» Source data:
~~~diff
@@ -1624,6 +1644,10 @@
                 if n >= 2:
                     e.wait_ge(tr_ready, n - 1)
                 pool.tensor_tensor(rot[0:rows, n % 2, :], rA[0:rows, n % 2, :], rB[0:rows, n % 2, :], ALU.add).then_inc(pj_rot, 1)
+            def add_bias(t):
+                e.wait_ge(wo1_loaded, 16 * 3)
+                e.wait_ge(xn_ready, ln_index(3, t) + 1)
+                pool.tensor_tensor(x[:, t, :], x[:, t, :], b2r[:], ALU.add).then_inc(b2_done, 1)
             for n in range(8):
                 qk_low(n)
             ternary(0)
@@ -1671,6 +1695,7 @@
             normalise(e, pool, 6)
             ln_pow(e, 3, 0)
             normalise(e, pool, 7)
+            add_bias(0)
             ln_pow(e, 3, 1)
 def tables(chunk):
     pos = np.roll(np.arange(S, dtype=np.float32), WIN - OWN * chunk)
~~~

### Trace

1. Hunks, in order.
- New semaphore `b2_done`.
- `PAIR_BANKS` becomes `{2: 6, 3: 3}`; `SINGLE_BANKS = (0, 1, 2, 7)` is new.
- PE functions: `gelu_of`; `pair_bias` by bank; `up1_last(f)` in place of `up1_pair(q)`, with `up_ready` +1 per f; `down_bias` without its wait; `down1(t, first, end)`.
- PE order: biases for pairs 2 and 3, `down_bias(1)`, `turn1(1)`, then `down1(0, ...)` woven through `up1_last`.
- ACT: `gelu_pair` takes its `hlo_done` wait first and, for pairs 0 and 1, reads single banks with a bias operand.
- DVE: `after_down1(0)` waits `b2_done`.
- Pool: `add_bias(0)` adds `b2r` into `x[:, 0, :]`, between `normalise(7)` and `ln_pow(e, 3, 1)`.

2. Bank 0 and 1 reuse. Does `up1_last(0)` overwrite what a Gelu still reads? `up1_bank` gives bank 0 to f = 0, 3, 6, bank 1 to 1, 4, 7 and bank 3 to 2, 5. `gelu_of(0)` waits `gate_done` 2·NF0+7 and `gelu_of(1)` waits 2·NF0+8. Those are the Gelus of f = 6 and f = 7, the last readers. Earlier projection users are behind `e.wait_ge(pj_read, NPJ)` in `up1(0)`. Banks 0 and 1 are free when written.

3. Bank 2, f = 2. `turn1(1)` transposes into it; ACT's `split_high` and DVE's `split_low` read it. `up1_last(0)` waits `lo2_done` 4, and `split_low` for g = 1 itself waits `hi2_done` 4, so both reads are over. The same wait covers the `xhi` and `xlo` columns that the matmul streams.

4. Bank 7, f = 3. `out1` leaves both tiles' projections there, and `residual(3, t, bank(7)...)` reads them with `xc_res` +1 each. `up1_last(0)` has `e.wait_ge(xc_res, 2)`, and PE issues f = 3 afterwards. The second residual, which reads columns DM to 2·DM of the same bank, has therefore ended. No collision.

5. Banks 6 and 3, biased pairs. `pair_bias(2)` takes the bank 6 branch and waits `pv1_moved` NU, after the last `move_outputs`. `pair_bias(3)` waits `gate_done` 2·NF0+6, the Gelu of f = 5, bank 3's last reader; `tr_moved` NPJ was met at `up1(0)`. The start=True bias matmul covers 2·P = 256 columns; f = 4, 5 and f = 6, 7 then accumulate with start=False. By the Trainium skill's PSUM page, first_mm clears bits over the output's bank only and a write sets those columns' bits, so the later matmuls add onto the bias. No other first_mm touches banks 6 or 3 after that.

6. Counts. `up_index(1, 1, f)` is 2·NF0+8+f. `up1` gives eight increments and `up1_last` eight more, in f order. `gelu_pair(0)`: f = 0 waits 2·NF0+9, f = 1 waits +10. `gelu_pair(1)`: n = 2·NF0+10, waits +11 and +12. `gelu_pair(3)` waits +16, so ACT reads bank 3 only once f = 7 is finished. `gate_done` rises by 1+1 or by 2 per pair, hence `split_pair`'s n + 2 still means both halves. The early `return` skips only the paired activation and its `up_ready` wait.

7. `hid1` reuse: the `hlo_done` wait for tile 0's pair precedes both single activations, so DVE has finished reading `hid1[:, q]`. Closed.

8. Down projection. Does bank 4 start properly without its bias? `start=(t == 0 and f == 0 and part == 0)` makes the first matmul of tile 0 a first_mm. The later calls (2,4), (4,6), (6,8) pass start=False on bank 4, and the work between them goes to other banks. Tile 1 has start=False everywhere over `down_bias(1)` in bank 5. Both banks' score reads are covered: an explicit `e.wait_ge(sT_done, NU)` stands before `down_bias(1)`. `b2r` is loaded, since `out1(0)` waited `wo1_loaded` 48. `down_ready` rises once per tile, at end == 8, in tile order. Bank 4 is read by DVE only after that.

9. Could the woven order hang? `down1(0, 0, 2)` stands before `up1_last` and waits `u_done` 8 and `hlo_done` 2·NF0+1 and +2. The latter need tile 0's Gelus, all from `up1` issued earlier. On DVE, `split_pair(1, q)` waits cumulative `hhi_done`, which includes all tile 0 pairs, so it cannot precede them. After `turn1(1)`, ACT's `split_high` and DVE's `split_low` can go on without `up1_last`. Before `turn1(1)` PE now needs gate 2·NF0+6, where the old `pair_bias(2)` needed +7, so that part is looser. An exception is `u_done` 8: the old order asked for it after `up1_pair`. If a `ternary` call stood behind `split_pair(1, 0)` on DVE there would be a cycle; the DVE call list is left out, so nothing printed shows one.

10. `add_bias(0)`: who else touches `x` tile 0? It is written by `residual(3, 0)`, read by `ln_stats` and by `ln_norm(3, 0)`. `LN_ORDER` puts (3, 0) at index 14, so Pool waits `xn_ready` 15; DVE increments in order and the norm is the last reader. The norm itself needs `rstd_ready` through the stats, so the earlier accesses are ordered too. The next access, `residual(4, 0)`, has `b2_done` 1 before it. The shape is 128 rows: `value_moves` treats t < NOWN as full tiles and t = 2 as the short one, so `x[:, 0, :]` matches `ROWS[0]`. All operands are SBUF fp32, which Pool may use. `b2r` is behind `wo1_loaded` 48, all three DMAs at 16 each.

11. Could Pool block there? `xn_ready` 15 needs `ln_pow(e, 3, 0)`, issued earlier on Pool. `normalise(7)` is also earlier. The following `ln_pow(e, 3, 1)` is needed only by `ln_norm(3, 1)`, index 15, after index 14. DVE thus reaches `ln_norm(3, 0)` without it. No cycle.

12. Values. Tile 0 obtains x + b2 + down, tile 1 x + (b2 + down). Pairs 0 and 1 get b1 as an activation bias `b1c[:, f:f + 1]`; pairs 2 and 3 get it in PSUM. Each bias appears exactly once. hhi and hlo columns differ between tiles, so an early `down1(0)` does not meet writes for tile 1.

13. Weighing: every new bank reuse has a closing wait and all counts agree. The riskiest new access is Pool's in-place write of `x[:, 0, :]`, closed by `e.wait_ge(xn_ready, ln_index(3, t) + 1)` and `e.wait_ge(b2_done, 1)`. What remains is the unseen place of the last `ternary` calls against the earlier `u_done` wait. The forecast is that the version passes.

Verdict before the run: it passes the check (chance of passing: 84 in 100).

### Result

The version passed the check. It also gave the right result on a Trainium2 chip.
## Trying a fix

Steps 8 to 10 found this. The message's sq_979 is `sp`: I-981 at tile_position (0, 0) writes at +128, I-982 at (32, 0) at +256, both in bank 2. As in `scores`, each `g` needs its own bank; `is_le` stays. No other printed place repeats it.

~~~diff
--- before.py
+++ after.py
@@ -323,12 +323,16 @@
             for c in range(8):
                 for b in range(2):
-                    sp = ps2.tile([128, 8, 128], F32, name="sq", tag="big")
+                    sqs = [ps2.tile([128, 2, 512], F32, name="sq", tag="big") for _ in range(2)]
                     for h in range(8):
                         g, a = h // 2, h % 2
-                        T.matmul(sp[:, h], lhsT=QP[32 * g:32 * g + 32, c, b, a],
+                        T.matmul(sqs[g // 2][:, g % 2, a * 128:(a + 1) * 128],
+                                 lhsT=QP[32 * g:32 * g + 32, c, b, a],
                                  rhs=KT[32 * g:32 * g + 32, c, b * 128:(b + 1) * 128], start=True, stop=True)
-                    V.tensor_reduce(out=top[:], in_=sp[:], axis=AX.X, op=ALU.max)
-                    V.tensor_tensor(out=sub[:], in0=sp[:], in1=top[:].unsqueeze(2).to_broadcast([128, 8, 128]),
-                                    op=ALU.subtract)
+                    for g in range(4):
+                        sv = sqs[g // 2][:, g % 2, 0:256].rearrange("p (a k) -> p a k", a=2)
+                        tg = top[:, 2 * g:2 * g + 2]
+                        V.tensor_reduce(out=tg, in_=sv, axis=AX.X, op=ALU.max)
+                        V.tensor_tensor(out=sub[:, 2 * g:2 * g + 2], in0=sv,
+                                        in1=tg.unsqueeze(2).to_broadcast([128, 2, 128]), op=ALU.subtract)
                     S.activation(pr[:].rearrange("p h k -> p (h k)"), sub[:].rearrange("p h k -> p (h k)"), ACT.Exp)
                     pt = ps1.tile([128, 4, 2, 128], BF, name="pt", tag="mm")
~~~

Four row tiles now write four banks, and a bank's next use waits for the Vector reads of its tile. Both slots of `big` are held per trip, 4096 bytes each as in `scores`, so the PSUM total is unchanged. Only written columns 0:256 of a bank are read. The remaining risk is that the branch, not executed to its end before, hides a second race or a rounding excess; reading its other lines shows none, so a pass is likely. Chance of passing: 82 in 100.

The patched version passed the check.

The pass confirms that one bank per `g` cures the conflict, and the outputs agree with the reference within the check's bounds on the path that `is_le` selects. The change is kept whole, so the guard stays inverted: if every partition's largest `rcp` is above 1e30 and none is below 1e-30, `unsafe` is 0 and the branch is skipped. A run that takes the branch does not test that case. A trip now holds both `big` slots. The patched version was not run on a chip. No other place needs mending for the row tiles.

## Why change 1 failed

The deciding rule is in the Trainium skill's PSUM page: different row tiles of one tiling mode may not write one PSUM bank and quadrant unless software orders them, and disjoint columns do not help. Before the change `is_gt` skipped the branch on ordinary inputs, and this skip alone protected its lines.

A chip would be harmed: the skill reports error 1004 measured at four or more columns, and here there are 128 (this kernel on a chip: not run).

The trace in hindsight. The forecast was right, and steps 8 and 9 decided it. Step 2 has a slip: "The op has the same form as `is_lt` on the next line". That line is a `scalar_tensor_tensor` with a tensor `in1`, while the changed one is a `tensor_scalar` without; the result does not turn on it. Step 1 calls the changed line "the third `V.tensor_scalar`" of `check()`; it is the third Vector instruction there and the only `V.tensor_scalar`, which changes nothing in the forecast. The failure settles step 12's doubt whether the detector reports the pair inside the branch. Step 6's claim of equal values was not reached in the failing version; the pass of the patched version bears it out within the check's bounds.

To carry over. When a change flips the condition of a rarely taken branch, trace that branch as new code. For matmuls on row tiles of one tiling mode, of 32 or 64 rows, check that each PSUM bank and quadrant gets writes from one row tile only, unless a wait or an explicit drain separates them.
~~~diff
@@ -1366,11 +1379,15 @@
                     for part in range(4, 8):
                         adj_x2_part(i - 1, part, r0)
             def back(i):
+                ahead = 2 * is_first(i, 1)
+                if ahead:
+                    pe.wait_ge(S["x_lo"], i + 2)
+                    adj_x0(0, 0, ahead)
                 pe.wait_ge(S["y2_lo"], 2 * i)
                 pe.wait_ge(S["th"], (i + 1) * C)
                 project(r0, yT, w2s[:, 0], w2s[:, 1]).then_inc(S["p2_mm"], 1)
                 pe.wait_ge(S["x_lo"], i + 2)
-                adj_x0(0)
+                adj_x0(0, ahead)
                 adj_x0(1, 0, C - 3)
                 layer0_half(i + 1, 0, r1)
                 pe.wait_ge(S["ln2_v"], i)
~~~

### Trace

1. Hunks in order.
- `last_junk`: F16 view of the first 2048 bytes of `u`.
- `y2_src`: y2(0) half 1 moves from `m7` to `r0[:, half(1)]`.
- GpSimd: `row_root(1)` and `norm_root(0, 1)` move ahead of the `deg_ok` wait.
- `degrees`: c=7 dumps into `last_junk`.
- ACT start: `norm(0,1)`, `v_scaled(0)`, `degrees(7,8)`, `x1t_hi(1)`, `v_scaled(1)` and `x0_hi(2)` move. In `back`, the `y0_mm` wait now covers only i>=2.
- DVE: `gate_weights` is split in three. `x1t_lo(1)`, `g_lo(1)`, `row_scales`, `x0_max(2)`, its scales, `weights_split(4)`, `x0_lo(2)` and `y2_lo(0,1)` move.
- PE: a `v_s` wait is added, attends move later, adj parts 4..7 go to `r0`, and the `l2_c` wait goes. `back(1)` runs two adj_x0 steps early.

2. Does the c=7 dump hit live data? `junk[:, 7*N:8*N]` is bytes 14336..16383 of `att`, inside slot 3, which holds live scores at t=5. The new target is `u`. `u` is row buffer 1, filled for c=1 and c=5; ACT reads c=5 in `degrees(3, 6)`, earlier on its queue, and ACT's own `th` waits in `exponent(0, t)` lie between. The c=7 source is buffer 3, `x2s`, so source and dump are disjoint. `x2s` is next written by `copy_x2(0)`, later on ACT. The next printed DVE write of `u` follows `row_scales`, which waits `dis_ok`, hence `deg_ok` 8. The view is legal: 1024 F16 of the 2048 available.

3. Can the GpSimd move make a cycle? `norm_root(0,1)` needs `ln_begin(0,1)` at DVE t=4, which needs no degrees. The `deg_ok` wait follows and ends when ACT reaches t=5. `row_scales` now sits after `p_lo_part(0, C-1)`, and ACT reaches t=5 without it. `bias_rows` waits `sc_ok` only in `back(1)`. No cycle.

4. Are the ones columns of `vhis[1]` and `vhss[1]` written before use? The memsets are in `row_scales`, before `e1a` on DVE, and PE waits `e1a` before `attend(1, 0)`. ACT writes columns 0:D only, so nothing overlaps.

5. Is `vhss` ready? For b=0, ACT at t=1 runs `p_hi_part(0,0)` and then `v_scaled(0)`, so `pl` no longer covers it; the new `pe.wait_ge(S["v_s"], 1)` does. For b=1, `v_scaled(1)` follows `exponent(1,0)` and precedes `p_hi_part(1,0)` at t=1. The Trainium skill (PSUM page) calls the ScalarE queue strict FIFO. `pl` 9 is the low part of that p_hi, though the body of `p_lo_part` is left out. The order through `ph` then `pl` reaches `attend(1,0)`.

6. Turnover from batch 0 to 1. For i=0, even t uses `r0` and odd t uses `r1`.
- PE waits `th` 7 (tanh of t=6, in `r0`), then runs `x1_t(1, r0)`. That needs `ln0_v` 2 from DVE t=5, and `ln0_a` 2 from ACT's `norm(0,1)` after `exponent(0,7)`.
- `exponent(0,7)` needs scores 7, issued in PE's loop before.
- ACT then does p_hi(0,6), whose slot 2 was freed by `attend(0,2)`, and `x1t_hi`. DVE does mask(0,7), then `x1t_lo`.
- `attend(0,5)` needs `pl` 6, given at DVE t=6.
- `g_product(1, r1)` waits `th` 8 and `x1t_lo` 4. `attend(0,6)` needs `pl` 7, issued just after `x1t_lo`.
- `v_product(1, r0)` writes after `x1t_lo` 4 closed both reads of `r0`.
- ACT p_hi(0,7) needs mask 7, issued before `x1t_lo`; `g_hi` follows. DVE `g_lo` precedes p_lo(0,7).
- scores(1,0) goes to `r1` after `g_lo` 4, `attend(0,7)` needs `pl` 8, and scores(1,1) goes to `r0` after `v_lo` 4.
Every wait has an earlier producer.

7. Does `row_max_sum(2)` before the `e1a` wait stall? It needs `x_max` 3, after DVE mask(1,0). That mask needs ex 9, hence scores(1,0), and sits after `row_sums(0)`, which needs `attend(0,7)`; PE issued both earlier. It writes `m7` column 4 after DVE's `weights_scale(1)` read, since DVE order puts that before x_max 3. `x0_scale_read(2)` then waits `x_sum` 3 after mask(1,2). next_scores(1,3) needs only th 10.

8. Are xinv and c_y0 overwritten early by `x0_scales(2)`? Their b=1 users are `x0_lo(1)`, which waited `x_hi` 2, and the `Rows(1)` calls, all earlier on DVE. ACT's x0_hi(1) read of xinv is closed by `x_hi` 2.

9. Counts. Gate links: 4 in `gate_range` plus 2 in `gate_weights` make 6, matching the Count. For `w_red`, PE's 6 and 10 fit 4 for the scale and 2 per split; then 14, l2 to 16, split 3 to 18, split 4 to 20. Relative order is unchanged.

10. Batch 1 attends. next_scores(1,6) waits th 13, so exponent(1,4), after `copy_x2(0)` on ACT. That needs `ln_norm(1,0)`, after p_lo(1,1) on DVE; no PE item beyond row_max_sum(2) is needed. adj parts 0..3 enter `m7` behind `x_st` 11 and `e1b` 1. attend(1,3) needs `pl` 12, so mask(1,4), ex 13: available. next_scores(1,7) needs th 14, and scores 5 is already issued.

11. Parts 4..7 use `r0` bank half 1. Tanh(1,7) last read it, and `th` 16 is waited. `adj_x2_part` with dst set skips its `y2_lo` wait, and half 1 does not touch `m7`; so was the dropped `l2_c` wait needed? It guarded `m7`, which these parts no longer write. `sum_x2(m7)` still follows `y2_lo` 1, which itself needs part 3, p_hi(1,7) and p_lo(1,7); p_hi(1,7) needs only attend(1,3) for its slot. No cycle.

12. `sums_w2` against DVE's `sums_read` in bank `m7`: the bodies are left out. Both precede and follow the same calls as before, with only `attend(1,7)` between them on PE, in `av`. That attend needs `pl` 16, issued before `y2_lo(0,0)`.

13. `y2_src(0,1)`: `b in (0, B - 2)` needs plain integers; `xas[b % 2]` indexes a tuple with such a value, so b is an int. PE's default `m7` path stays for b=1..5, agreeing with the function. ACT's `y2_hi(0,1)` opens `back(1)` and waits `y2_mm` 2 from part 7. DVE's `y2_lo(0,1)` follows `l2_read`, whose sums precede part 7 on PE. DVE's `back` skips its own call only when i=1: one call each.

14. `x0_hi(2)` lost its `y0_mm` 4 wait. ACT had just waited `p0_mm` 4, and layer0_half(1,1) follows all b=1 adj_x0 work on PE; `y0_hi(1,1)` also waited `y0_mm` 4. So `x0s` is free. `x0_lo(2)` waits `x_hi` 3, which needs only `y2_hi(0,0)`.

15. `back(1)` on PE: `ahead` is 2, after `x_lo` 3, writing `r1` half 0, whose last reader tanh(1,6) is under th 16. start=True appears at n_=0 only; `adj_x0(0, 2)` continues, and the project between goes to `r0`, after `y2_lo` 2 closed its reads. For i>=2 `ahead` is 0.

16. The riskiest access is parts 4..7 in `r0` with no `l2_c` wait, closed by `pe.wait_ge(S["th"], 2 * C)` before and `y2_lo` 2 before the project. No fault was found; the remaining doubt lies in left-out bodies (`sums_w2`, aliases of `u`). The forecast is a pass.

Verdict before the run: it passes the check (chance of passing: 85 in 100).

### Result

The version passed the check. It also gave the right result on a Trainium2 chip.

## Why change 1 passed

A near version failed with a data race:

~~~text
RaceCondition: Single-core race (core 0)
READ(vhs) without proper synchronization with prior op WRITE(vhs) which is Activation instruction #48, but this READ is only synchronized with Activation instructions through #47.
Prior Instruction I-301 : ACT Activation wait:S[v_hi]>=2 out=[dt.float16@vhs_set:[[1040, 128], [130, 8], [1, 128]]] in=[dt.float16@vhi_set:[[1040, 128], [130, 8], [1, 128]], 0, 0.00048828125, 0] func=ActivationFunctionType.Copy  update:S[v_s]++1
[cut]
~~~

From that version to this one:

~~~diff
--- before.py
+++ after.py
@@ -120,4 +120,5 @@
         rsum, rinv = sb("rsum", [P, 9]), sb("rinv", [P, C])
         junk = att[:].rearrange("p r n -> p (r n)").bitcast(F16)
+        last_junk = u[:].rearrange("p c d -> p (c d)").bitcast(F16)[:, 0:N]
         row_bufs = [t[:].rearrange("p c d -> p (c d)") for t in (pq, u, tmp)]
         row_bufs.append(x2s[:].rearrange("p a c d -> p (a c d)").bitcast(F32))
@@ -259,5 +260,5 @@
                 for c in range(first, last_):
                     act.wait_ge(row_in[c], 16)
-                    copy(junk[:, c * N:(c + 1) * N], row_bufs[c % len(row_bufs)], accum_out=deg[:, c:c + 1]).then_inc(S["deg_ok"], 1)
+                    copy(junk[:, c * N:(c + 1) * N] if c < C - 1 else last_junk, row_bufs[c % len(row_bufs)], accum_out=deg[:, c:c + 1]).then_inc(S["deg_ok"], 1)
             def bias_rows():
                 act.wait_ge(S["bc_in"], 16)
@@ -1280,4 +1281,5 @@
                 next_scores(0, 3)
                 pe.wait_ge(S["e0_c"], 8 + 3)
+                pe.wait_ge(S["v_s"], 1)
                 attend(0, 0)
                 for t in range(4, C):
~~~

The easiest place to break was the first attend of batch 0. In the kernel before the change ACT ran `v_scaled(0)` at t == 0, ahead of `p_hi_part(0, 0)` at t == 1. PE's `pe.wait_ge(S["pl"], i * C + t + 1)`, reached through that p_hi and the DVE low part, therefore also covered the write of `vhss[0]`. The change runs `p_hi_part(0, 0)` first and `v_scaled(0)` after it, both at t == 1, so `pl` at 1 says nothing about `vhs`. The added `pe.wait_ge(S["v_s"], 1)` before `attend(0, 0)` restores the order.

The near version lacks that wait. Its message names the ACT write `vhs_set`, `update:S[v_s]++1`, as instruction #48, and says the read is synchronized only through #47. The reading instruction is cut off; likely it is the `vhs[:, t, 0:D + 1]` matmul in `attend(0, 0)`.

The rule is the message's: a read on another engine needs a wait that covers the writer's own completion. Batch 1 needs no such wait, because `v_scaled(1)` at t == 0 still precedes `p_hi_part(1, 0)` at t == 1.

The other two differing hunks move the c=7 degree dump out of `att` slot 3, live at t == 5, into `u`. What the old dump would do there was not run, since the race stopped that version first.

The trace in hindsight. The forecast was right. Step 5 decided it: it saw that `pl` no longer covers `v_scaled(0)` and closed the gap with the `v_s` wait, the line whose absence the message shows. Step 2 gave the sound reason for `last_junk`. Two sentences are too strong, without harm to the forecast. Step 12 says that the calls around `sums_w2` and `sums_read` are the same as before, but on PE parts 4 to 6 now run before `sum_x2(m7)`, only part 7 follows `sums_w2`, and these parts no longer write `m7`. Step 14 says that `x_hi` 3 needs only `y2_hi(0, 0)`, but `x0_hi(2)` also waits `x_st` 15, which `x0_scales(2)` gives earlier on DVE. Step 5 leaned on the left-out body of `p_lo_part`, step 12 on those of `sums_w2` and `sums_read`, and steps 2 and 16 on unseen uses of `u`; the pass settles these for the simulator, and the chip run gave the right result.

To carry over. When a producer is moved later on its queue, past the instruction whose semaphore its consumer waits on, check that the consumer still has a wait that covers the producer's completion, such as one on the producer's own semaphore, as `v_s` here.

» Description of the task:
Could you return, word for word, only the lines running from the first line of the material above to the line that contains "in place of", inclusive?

» Your response:
~~~diff
@@ -1624,6 +1644,10 @@
                 if n >= 2:
                     e.wait_ge(tr_ready, n - 1)
                 pool.tensor_tensor(rot[0:rows, n % 2, :], rA[0:rows, n % 2, :], rB[0:rows, n % 2, :], ALU.add).then_inc(pj_rot, 1)
+            def add_bias(t):
+                e.wait_ge(wo1_loaded, 16 * 3)
+                e.wait_ge(xn_ready, ln_index(3, t) + 1)
+                pool.tensor_tensor(x[:, t, :], x[:, t, :], b2r[:], ALU.add).then_inc(b2_done, 1)
             for n in range(8):
                 qk_low(n)
             ternary(0)
@@ -1671,6 +1695,7 @@
             normalise(e, pool, 6)
             ln_pow(e, 3, 0)
             normalise(e, pool, 7)
+            add_bias(0)
             ln_pow(e, 3, 1)
 def tables(chunk):
     pos = np.roll(np.arange(S, dtype=np.float32), WIN - OWN * chunk)
~~~

### Trace

1. Hunks, in order.
- New semaphore `b2_done`.
- `PAIR_BANKS` becomes `{2: 6, 3: 3}`; `SINGLE_BANKS = (0, 1, 2, 7)` is new.
- PE functions: `gelu_of`; `pair_bias` by bank; `up1_last(f)` in place of `up1_pair(q)`, with `up_ready` +1 per f; `down_bias` without its wait; `down1(t, first, end)`.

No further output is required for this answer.